Hacker News new | ask | show | jobs
by molodec 2200 days ago
Specific workload matter a lot. I had a good experience with Shenandoah collector on an application that generates very few intermediate objects, but once an object is created it stays in the heap for a while ( a custom made key/value store for a very specific use case). Shenandoah collector was the best in terms of throughput and memory utilization. Most collectors are generational, so surviving objects have to be moved from Eden to Survivor to Old. Shenandoah is not generational, and I suspect it has less work to do for objects that survive compare to other collectors. When most objects live long enough generational collectors hinder performance.
2 comments

In the case of Hazelcast Jet and similar products, loads of young garbage are unavoidable because it comes from the data streaming through the pipeline. A generational GC should in principle get a great head start in this kind of workload, and our benchmarks have confirmed it.

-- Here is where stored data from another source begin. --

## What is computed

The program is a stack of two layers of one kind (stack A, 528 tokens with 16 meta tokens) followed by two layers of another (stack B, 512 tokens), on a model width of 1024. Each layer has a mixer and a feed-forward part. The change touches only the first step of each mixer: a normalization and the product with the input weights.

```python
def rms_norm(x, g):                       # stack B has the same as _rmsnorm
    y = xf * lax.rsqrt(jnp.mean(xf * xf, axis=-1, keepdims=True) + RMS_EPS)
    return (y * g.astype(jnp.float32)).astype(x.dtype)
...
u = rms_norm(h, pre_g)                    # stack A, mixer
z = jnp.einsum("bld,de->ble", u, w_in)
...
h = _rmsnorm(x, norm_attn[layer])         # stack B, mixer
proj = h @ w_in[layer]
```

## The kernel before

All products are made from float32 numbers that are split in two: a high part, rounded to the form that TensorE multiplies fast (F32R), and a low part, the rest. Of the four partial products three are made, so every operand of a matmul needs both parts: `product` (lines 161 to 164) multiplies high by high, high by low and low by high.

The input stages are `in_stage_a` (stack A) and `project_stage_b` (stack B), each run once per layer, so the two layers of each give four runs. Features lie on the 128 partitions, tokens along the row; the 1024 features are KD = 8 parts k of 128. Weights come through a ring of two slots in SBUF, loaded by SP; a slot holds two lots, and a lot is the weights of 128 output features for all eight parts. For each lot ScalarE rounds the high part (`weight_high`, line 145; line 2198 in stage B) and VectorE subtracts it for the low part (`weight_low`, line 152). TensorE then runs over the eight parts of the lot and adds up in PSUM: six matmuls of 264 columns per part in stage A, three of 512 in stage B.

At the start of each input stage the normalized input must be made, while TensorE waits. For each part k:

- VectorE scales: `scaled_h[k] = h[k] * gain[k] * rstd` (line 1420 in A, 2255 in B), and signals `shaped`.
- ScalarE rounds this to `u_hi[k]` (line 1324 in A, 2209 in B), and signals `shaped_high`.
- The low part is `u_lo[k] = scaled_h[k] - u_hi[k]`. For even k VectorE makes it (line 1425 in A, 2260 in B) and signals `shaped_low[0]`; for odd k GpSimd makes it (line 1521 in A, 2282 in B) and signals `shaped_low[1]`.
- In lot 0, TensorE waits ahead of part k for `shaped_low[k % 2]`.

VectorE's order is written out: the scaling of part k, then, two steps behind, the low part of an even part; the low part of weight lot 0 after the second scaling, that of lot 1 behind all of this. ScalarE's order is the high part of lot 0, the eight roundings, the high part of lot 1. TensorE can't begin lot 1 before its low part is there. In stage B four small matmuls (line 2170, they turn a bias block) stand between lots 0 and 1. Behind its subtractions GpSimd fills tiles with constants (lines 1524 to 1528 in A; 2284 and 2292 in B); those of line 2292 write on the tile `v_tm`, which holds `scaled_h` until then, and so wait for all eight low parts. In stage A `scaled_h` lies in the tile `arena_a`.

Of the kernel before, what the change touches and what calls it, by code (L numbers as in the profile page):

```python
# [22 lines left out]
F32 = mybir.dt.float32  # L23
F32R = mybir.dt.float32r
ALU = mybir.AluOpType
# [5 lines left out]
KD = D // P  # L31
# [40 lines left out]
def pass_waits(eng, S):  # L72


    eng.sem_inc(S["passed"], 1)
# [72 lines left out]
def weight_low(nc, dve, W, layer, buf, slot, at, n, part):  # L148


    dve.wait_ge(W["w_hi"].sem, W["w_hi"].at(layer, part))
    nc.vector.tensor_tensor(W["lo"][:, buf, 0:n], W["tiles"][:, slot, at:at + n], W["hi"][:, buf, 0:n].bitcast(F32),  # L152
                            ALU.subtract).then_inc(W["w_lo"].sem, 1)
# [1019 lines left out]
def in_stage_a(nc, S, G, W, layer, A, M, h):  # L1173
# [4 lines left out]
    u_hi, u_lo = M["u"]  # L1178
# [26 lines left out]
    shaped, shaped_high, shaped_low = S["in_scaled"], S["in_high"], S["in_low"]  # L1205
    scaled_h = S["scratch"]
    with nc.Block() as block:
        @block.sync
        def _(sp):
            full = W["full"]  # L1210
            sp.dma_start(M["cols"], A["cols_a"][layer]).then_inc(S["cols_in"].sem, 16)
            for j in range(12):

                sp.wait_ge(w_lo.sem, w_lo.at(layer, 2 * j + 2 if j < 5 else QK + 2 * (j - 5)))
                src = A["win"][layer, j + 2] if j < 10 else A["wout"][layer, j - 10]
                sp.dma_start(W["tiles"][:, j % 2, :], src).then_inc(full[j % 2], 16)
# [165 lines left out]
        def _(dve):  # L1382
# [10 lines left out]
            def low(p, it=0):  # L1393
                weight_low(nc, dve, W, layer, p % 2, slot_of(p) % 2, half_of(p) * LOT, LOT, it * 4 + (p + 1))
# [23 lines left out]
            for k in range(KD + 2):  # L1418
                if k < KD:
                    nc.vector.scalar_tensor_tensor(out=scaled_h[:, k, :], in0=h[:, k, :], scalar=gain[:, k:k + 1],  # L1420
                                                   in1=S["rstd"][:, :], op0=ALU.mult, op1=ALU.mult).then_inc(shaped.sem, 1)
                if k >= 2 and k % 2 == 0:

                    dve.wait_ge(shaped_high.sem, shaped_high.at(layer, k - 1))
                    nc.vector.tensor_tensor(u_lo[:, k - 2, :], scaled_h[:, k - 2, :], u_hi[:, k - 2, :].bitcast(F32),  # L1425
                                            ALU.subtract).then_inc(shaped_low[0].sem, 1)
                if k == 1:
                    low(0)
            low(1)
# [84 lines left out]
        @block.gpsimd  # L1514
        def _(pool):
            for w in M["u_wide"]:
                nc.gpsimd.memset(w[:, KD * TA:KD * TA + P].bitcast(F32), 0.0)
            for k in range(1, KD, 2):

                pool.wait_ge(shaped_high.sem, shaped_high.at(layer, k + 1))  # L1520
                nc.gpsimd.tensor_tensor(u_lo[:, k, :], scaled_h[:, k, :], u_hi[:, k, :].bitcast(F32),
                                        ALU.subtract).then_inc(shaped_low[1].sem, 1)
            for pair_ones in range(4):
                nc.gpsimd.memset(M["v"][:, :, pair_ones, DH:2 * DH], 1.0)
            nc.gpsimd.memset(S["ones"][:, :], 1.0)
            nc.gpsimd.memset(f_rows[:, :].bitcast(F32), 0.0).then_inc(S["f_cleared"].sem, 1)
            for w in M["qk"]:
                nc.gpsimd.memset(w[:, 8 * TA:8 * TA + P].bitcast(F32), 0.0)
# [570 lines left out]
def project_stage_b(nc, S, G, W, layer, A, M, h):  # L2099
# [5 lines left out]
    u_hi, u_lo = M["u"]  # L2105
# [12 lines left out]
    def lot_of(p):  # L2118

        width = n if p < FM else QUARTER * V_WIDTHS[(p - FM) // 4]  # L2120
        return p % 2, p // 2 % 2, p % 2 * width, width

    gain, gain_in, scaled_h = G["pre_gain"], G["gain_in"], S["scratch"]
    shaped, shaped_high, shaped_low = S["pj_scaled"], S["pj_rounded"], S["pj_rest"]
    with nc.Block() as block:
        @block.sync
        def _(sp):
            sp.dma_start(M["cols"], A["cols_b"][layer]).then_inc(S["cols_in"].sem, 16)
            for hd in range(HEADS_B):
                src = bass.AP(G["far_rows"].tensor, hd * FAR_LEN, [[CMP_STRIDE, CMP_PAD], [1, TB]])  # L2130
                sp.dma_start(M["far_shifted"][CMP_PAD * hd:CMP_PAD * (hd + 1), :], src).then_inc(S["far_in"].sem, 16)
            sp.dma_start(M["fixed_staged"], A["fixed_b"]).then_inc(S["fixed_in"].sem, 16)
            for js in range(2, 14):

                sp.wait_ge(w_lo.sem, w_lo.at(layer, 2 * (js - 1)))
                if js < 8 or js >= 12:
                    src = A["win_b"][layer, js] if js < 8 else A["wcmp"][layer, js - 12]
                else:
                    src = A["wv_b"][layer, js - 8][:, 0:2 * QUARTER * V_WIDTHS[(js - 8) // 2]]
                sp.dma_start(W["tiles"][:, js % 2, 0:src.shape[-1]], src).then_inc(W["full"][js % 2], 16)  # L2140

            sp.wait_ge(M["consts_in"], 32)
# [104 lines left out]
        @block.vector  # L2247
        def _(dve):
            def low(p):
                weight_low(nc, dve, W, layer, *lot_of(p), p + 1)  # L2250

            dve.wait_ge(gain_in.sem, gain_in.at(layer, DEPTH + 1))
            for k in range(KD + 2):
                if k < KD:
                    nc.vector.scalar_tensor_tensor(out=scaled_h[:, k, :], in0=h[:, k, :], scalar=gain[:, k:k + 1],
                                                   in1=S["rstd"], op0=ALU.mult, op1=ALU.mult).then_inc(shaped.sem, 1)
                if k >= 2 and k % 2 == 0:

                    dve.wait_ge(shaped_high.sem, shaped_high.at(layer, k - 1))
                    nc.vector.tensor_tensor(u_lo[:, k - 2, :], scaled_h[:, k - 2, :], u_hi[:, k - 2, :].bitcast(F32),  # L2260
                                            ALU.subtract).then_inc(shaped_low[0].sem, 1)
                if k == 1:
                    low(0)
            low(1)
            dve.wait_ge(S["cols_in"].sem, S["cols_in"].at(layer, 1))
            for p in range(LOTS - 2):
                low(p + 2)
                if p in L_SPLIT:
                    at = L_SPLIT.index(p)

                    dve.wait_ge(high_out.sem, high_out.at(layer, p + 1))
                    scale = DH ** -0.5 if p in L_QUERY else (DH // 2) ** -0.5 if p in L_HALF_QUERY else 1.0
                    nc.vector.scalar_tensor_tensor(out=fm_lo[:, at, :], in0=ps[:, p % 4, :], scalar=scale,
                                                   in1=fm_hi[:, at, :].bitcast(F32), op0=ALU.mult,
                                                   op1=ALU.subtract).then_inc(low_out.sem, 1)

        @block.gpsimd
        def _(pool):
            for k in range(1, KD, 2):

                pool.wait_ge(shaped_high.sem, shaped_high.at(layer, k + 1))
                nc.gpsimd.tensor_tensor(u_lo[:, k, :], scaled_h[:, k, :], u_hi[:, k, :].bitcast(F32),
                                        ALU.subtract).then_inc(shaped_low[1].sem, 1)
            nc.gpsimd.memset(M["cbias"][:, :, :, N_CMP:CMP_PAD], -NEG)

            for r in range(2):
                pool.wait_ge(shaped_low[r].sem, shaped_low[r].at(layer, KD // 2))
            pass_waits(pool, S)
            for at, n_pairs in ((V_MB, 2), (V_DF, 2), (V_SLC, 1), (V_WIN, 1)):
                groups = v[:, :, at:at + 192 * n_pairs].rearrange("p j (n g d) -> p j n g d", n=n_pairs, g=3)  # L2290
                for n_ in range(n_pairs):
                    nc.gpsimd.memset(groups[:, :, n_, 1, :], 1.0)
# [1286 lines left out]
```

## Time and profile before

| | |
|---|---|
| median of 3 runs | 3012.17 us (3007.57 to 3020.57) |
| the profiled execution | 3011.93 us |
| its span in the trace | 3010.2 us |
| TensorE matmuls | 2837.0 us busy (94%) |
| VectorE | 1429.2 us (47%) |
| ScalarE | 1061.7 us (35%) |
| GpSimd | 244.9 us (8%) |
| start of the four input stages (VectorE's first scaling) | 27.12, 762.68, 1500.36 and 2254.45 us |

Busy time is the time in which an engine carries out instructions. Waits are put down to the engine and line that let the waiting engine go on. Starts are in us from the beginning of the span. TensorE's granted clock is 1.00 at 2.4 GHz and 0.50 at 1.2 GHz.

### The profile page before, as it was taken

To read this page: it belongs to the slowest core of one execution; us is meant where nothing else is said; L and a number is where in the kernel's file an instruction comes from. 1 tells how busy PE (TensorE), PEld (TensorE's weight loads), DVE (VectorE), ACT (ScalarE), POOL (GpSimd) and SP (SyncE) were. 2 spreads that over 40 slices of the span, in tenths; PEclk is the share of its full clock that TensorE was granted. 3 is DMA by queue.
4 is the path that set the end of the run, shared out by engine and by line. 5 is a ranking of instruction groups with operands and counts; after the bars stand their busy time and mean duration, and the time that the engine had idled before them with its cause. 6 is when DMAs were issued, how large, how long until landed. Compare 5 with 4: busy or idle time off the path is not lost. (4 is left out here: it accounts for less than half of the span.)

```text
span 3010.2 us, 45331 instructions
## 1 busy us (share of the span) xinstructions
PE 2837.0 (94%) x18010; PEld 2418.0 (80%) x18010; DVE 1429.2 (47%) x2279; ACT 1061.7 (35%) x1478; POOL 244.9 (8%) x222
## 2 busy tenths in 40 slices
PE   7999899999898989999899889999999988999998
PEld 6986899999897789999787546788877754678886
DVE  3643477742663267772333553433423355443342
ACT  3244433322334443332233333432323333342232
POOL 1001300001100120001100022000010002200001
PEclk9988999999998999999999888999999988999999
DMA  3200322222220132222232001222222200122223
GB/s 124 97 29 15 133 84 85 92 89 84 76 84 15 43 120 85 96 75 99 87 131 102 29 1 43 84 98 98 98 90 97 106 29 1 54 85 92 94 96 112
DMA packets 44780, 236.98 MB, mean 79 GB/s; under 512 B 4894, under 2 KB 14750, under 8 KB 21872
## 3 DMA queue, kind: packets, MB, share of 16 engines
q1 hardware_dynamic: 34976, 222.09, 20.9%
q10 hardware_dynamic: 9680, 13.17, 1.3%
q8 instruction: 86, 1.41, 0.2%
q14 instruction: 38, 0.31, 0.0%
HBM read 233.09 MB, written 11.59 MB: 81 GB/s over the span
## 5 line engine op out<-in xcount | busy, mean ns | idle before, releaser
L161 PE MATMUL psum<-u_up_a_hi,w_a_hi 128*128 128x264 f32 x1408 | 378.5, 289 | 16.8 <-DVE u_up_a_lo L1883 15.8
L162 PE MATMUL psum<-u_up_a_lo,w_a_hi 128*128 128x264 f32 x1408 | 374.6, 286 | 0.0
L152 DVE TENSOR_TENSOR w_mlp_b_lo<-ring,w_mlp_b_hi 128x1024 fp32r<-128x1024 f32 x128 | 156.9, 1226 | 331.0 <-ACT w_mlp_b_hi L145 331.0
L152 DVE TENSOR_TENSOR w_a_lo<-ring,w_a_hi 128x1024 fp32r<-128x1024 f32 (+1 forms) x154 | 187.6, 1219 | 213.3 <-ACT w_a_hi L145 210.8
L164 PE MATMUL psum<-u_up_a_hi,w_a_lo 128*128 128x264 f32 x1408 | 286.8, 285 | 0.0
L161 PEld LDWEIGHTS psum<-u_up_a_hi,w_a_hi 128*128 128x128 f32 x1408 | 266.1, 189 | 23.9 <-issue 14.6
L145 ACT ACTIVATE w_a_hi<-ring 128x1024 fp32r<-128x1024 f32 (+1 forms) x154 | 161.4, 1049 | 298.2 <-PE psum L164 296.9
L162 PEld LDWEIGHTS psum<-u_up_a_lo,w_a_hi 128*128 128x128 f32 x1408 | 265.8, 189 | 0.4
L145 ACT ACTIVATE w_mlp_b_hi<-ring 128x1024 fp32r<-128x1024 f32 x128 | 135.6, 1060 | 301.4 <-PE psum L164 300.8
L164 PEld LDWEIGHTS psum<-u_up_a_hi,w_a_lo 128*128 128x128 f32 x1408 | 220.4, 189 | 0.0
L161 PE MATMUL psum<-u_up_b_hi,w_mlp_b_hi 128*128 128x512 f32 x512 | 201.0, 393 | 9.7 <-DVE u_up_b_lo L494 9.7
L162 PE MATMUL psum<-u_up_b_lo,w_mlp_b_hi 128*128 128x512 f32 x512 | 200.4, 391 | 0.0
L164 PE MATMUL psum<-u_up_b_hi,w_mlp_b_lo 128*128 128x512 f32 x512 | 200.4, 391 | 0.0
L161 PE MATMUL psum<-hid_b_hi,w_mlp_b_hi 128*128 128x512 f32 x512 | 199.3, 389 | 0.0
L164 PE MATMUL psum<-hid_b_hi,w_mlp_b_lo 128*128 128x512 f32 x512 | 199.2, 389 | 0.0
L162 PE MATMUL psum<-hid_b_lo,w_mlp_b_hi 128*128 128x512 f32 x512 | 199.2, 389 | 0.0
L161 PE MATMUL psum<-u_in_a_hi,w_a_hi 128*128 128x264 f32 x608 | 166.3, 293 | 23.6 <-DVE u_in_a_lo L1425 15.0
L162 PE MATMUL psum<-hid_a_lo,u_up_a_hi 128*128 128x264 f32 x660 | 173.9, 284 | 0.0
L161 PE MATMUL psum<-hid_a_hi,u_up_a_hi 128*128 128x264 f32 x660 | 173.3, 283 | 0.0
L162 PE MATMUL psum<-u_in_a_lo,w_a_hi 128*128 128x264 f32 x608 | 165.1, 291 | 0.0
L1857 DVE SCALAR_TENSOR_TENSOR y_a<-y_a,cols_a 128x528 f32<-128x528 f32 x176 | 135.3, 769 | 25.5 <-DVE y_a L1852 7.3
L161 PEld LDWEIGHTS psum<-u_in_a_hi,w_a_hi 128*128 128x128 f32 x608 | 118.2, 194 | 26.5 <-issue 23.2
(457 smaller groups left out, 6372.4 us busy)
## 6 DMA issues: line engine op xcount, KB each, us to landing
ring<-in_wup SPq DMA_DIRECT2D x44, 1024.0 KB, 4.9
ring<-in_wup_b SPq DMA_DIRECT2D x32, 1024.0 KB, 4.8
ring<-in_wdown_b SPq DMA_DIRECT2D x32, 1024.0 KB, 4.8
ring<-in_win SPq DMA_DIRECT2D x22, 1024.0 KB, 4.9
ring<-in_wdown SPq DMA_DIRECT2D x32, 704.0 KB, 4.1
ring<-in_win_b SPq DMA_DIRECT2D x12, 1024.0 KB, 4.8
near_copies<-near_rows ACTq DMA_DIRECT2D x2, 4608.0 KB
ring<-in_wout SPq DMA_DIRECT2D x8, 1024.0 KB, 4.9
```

Yep, workload matters. Generational garbage collectors are fundamentally at odds with caching/pooling of objects. They are based on the assumption that objects die young. Typically that is not the case for internal caches, though. Caches usually consist of long-living/tenured objects.

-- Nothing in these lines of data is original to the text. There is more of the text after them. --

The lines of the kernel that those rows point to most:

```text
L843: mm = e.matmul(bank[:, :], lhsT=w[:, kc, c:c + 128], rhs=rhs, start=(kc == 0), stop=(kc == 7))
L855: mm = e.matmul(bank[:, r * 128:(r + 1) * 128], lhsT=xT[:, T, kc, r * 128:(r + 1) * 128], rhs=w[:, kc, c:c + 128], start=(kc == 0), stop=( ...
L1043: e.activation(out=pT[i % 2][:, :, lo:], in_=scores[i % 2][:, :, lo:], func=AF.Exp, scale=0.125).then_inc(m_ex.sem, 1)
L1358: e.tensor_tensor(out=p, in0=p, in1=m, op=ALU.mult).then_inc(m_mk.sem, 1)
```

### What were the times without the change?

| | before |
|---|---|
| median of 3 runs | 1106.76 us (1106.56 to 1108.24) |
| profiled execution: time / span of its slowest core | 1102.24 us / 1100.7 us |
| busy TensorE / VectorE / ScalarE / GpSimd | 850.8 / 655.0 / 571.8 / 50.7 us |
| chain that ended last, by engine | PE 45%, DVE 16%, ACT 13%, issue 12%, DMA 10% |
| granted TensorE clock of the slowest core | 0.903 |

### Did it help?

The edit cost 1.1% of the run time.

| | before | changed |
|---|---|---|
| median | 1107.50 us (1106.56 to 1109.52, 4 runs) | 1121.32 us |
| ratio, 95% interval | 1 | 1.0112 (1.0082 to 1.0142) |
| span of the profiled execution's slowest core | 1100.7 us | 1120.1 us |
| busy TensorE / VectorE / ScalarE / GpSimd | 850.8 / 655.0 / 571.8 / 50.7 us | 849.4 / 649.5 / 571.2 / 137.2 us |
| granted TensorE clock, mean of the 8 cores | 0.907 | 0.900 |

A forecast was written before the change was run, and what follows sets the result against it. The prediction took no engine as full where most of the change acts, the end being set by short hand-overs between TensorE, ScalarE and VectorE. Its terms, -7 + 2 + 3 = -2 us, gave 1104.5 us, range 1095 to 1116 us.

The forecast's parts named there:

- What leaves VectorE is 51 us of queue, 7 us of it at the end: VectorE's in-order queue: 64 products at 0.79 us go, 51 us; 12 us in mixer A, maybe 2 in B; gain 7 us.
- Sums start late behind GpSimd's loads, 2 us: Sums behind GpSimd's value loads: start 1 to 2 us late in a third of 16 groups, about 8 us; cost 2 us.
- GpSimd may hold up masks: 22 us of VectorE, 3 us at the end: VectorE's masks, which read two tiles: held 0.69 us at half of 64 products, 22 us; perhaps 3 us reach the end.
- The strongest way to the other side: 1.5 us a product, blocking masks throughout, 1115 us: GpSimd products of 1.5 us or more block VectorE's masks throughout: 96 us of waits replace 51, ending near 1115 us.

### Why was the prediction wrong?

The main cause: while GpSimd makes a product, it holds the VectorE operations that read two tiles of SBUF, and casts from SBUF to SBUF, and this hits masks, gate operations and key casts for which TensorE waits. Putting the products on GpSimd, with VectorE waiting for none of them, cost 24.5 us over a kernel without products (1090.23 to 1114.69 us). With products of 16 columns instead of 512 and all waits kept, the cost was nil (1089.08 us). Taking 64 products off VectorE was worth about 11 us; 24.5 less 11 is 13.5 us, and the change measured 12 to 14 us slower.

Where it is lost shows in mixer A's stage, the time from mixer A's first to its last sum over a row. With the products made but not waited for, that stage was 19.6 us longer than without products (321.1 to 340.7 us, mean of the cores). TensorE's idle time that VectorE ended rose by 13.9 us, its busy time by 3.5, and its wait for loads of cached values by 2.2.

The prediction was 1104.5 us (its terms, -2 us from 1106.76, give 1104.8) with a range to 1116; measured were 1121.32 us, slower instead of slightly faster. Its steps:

It is a stretch to claim caching is fundamentally at odds with GC. It is more correct to say that LRU breaks the generational hypothesis, because it prioritizes new entries which take a long time to be evicted. However many workloads are frequency biased and these one-hit wonders degrade the hit rate. That is why you'll see more aggressive eviction in a modern policy, so you'll have better GC behavior and higher hit rates using something like Java's Caffeine library.
Keep in mind that it's not fundamental. Generational GCs just make a bet that you can save a lot of effort by segregating the objects by age. In almost all Java workloads there's plenty of short-lived objects, and a generational GC takes care of them at an especially low cost. The price to pay for that is pretty low, basically it's the overhead of card marking (a write barrier is needed) and subsequent partial scanning of the Old Generation if there are many references from old to new objects.

Only very specialized workloads won't create much short-lived objects, and for those cases there are alternative non-generational GCs on the JVM (Z, Shenandoah).